On the Democratic Comparison

The original piece raises this, and it deserves a direct answer: yes, Democrats have redrawn maps in California and other states in response to this redistricting wave. That is true and should be acknowledged honestly.

The differences matter and are worth stating clearly.

California and Virginia gave voters a direct say — through ballot referendums — on whether to proceed with new maps. Republicans in Louisiana suspended an election that was already happening to prevent voters from having any say at all.

Democrats are drawing maps in response to a redistricting wave that Trump himself initiated when he ordered Texas to redraw its maps last year — maps that Republicans won the House majority with in both 2022 and 2024. Trump started this war because his party is terrified of November’s midterms, where every major polling indicator shows Democrats with a significant advantage. He is trying to draw his way out of an electoral reckoning his own policies created.

And critically: the maps Democrats are drawing do not have as their explicit purpose the elimination of districts represented by white Republicans. The maps Republicans are drawing have as their explicit, stated, documented purpose the elimination of districts represented by Black Democrats.

That is not the same thing. It is not ethically equivalent. And the refusal to acknowledge that distinction — to insist that both parties are "just gerrymandering" — requires ignoring the specific racial targeting that is the documented purpose of what is happening in Alabama, Louisiana, Tennessee, Florida, and South Carolina right now.

Why the Voting Rights Act Existed

The Voting Rights Act of 1965 was born, as Justice Kagan wrote in her dissent, "of the literal blood of Union soldiers and civil rights marchers." It was passed because states — specifically these states — spent a century after the 15th Amendment theoretically guaranteed Black Americans the right to vote inventing new mechanisms to make that right meaningless. Literacy tests. Poll taxes. Grandfather clauses. At-large elections. Racial gerrymanders justified as partisan decisions.

The Act required those states to prove their election law changes did not harm minority voting power before implementing them. It existed specifically because the history of these states demonstrated, beyond any reasonable doubt, that left to their own devices, they would use every available tool to dilute and eliminate Black political representation.

Within 24 hours of the Supreme Court removing that protection, Louisiana suspended an active election to redraw its maps and eliminate its Black-represented districts. Within days, Alabama, Tennessee, Florida, and South Carolina were doing the same.

The speed of the response is itself the answer to anyone who asks whether the Voting Rights Act was still necessary.

It was necessary. It is necessary. And the events of the past two weeks have demonstrated exactly why — more clearly, and more urgently, than any argument ever could.

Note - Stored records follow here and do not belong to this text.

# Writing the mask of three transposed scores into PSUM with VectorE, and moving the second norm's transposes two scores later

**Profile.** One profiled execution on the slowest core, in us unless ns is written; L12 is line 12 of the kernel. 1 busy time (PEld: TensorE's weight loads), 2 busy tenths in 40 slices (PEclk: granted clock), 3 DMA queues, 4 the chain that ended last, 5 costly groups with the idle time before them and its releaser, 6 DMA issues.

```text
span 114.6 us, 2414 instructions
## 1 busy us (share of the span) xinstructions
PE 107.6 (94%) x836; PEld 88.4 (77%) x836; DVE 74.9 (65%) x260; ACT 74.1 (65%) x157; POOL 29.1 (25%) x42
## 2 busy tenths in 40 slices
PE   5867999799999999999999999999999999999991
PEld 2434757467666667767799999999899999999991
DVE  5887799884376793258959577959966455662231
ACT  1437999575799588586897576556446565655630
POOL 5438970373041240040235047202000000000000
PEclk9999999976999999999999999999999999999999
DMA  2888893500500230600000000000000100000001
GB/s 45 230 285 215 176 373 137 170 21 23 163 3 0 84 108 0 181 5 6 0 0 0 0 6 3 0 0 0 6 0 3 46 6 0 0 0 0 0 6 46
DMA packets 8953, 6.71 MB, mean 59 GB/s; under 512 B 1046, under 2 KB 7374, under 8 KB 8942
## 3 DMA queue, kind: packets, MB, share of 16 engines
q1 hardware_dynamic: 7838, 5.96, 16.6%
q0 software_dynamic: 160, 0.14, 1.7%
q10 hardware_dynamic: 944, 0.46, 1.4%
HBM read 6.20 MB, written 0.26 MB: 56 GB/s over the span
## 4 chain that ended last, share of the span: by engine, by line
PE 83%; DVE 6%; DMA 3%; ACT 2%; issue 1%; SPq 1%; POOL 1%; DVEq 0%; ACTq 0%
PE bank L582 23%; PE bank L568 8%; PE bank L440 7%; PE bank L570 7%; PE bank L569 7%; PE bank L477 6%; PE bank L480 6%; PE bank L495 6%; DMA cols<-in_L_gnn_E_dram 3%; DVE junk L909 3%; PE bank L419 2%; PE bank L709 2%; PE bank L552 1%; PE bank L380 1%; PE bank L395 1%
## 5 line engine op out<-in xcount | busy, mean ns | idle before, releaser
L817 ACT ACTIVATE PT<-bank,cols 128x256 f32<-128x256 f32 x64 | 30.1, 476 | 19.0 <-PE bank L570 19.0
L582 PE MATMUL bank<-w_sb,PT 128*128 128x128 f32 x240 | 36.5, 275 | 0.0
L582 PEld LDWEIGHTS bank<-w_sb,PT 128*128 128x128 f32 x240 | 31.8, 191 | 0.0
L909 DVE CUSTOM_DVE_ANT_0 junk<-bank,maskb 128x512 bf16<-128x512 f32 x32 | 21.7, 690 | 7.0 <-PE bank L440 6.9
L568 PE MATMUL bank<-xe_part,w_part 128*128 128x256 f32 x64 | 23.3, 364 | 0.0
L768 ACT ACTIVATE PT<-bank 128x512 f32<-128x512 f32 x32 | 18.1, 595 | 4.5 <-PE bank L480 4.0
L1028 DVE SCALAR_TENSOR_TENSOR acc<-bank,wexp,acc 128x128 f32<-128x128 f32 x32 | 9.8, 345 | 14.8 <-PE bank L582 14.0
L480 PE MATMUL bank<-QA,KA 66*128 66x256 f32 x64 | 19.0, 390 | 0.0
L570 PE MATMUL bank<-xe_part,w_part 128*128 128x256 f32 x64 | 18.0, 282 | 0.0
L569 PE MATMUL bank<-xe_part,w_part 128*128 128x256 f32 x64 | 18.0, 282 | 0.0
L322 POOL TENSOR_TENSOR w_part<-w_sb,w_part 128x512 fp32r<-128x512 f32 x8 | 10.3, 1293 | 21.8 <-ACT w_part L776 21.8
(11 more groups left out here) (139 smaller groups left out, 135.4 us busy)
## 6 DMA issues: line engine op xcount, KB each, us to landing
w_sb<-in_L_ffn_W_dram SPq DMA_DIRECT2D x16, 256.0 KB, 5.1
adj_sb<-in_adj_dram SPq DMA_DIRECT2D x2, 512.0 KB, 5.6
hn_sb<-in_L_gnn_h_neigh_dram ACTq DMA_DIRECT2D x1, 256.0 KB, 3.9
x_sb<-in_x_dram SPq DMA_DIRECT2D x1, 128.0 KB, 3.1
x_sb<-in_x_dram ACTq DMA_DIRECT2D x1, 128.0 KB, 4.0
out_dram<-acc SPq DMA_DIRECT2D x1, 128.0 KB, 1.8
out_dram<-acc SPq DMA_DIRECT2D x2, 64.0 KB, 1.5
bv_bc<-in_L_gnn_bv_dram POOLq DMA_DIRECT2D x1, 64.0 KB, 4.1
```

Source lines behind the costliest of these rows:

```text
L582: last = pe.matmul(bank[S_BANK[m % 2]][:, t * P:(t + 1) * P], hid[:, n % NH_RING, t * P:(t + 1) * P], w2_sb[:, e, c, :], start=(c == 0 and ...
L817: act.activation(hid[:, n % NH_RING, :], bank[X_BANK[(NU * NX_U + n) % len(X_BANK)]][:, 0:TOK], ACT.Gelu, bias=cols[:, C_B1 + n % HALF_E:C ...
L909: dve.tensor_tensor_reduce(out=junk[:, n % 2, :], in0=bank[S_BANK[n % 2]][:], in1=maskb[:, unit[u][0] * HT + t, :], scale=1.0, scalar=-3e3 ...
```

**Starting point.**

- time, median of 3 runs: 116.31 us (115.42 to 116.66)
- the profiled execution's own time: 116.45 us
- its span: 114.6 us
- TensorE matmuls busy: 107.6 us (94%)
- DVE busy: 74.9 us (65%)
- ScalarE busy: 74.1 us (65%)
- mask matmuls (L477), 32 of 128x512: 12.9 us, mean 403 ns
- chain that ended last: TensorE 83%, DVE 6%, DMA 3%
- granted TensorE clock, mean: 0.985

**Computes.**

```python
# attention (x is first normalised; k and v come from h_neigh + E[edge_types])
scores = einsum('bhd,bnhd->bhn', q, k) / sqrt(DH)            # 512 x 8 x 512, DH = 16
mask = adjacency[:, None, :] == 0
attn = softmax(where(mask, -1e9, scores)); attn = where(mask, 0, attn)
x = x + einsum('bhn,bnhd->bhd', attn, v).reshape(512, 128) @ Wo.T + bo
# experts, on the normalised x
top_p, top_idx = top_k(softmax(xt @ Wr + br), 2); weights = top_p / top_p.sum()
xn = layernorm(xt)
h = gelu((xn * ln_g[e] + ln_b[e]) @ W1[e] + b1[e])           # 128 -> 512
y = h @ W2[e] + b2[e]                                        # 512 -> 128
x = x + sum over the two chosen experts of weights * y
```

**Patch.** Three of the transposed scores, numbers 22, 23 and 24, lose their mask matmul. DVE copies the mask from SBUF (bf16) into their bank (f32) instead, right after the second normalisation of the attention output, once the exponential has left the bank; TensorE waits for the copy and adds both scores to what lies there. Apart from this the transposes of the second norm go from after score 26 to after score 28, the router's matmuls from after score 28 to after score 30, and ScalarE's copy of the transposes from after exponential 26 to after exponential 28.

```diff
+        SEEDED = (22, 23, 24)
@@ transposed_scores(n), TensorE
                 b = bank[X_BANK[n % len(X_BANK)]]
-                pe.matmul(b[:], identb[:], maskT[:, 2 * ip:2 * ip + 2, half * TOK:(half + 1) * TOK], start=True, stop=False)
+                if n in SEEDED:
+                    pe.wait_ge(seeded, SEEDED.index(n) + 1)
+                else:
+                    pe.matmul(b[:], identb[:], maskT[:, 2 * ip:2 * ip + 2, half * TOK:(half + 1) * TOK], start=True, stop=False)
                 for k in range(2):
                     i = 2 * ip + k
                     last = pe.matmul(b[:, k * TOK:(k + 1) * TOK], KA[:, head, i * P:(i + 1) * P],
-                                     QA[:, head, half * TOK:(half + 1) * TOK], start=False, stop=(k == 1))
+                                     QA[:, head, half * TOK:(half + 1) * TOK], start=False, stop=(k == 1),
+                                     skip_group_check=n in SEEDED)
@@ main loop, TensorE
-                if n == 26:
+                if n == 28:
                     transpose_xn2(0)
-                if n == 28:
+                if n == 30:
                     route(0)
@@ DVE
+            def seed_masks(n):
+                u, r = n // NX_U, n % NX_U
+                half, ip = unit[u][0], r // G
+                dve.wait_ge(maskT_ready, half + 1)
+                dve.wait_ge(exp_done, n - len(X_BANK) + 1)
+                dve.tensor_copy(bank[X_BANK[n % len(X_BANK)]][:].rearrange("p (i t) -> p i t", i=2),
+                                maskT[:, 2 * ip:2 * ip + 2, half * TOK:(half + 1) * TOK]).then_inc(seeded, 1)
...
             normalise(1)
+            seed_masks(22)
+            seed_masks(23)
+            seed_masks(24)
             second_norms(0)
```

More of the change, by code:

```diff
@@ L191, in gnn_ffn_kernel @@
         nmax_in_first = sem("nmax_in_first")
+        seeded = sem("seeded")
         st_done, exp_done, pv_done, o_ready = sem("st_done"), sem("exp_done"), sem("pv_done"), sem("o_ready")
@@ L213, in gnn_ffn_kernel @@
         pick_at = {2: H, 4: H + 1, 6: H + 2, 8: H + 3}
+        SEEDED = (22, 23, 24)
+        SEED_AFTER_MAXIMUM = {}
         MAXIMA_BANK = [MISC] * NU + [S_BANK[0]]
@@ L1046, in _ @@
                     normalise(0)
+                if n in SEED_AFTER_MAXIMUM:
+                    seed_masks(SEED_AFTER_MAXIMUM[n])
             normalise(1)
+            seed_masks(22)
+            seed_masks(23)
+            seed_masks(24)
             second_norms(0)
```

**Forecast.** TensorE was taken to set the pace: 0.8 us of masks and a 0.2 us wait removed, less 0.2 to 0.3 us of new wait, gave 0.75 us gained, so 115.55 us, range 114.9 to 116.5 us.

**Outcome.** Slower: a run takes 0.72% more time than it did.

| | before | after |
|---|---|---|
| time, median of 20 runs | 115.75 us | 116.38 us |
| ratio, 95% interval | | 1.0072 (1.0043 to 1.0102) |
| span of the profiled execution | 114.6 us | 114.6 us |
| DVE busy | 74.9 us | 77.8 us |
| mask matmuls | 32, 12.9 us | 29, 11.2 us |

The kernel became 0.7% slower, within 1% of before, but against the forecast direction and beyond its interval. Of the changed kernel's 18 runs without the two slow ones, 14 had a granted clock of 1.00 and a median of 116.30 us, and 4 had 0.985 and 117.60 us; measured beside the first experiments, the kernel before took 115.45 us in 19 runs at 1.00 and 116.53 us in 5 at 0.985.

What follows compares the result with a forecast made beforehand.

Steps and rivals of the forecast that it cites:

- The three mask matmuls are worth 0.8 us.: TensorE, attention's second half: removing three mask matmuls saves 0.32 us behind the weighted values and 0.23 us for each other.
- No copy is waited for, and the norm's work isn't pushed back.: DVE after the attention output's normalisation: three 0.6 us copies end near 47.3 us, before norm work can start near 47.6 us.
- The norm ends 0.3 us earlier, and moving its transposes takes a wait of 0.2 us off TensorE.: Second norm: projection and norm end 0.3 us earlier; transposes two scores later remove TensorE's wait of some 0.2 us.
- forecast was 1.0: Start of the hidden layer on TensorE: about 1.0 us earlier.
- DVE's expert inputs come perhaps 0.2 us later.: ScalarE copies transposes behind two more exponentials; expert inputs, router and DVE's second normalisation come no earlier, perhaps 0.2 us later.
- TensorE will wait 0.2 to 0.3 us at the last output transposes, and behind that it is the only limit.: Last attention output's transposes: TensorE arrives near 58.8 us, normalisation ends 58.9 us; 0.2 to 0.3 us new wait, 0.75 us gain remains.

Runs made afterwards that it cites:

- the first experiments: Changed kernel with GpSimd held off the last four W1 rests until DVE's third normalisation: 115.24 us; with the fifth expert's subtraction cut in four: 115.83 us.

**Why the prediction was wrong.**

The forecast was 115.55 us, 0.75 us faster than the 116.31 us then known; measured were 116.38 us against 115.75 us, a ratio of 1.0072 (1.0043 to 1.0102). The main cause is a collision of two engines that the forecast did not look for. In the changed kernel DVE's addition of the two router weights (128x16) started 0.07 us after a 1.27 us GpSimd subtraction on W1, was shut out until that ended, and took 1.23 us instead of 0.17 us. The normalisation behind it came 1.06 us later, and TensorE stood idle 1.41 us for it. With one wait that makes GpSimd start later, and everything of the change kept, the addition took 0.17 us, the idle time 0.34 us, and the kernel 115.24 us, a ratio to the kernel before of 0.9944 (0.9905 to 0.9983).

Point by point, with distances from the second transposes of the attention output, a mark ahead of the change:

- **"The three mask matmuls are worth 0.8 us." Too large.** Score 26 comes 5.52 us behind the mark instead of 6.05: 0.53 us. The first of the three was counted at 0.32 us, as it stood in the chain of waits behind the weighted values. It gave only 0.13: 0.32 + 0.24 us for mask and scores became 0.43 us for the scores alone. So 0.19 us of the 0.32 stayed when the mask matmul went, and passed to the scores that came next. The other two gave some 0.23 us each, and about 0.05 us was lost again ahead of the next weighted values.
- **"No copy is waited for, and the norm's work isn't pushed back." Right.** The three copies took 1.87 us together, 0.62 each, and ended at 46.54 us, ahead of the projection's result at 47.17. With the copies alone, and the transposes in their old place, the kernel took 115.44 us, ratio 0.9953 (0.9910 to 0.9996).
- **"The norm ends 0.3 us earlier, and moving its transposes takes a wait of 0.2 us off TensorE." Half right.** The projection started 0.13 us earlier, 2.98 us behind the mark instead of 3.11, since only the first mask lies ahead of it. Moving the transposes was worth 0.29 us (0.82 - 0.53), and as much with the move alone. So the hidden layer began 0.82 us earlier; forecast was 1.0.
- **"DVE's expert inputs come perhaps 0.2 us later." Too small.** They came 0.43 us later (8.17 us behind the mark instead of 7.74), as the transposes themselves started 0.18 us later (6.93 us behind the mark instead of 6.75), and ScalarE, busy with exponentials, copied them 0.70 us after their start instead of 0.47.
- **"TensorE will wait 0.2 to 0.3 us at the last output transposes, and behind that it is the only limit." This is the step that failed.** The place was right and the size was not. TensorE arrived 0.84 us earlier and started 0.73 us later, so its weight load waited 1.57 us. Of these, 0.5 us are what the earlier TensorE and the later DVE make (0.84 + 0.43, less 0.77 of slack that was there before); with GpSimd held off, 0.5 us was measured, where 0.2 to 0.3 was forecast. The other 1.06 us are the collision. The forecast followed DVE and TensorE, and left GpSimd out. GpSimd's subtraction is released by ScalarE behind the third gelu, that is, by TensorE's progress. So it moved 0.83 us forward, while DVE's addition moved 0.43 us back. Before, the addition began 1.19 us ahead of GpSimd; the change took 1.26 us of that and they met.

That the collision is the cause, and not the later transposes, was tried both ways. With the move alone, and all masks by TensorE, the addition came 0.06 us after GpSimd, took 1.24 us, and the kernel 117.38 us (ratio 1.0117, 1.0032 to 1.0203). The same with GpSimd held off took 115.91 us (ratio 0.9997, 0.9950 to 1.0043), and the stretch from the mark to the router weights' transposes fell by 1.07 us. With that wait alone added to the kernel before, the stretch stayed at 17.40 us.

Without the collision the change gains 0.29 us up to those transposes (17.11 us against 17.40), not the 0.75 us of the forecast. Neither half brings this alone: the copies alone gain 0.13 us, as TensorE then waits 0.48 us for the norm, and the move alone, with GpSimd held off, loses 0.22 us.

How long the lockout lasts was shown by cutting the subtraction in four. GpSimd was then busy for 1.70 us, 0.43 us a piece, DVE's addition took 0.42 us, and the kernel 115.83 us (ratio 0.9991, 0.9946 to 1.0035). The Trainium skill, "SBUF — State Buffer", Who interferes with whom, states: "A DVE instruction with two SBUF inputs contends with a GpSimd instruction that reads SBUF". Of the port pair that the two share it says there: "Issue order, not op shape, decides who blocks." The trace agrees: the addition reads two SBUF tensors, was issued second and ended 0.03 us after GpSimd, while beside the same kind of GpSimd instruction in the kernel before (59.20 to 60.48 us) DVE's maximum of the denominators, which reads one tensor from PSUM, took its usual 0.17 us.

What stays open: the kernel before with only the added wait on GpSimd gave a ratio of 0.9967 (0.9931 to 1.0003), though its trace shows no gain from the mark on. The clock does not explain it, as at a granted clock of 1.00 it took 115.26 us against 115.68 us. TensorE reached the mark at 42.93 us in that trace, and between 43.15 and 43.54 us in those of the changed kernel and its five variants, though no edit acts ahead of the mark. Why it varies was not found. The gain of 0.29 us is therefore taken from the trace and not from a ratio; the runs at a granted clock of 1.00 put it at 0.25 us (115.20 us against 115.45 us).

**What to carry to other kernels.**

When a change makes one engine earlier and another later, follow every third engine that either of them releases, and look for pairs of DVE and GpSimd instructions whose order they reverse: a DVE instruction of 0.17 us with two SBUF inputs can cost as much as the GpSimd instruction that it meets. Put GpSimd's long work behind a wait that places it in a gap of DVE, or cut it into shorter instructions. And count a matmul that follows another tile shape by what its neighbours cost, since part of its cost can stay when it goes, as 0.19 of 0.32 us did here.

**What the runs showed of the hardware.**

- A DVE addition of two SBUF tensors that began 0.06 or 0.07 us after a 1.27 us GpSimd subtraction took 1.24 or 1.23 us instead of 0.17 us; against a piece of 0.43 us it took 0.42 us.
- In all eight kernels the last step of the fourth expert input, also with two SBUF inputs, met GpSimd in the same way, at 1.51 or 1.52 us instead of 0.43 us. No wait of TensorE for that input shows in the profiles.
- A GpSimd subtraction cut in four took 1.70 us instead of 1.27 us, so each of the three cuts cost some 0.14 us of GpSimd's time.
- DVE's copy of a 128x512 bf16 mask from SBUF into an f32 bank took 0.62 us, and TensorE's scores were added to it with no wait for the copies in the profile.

Rep. Cleo Fields — whose own district is being targeted for elimination — said it plainly: "The election is already underway. The Governor and the Secretary of State are attempting to disenfranchise voters in the 6th Congressional District and across Louisiana mid-election."

People have already voted. That should be the end of the conversation.

It isn’t. And the fact that it isn’t tells you everything you need to know about who needs protecting — and from whom.